I’ve build a little command line app to help me save full-text copies of webpages for future reference and llm ingestion. It’s called Grabit and it’s open-source.
Here’s what it does – you just need to point it to an url, and it’ll download its content, remove all unnecessary cruft like headers, menus, footers and whatnot, convert the remaining content to beautiful sparkling Markdown, and save that to a file.
It gets you from this:
to this:
How & why
Grabit is straightforward to use. Assuming you have uv installed and set up, all you need to do is download a single file somewhere on your computer, and then just uv run grabit.py URL
to save URL
’s content to a file.
I use Grabit a lot for saving full-text bookmarks in my Obsidian vault, so you’ll see a lot of focus adjacent stuff, like adding YAML front matter by default, creating a domain subdirectory also by default, etc. That being said, it’s flexible enough to be used for other scenarios, too.

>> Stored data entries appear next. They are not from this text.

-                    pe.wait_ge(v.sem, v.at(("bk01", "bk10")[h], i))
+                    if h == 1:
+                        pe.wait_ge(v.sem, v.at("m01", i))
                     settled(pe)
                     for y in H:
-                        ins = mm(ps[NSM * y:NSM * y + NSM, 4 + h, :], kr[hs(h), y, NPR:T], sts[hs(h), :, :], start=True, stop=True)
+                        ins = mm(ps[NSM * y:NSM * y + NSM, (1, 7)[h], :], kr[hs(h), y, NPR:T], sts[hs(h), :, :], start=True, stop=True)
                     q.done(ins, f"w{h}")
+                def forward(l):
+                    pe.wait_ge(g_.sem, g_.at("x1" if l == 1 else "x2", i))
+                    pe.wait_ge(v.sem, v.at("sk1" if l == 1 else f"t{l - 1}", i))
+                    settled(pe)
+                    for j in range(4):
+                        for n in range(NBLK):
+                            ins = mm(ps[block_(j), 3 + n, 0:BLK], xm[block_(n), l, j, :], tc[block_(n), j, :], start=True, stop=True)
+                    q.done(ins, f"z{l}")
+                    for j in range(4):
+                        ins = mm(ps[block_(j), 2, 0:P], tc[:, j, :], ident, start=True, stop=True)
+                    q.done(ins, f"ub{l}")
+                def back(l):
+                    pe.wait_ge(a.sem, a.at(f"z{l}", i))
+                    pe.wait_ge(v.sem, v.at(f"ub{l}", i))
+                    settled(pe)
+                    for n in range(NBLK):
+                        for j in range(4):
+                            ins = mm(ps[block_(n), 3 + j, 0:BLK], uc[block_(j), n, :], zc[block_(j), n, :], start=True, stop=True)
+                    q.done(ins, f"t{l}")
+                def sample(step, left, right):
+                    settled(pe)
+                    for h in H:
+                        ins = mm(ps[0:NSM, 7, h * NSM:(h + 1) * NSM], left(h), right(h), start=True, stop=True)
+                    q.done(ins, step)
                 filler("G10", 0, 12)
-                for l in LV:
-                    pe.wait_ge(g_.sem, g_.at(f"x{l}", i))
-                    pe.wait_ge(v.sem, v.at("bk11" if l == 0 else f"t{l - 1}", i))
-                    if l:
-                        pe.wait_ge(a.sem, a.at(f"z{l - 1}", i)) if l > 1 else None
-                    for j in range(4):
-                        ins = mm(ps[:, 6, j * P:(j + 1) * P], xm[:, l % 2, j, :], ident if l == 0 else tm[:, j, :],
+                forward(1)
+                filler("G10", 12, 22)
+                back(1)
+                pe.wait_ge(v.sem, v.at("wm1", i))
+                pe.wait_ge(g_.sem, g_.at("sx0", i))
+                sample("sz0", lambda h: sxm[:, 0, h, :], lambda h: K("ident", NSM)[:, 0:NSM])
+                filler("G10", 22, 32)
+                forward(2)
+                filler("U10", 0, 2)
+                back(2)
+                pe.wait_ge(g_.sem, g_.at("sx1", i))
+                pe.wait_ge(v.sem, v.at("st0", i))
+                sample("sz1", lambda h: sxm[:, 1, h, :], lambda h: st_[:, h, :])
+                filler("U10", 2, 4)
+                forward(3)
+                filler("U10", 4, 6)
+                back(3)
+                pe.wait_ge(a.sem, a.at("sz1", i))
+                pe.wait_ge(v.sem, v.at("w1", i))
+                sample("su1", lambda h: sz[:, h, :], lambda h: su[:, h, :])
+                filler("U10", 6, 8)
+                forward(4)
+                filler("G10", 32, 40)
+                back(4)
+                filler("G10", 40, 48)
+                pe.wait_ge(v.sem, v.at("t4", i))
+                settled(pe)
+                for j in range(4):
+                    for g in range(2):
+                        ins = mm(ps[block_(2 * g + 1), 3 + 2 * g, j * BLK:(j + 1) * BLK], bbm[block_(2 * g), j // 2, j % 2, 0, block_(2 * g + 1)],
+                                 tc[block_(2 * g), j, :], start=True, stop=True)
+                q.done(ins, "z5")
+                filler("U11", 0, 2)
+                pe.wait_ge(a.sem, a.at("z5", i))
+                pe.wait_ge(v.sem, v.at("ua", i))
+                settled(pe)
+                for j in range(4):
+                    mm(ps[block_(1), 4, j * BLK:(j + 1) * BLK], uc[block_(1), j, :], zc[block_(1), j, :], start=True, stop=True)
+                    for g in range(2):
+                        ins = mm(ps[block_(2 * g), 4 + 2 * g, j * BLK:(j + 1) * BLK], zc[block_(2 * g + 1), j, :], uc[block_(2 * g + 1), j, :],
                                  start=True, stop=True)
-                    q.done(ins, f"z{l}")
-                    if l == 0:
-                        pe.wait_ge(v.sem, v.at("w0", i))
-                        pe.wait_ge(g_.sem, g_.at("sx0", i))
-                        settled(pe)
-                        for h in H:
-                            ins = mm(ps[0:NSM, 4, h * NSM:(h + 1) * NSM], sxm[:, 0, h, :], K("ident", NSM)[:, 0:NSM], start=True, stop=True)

For example, this is how you’d use it to summarize my post on better dependency injection in FastAPI using Simon Willison’s llm cli: uv run -q grabit.py -f stdout.md https://vladiliescu.net/better-dependency-injection-in-fastapi/ | llm -s "What's this about, eh?"
Inspiration
Grabit draws inspiration from Brett Terpstra’s gather-cli, a more complete tool but with some shortcomings that have gone ignored for almost a year, and which were annoying enough for me to write my own tool 🤷🏻♂️.
What triggered me to actually do this was Simon Willison’s article on using Claude to write tiny Python command line interfaces. I didn’t know about uv run
, and click looked pretty cool. So I decided to experiment with them while solving my issues.
Try it out
Grabit is available on GitHub, so go ahead and try it out.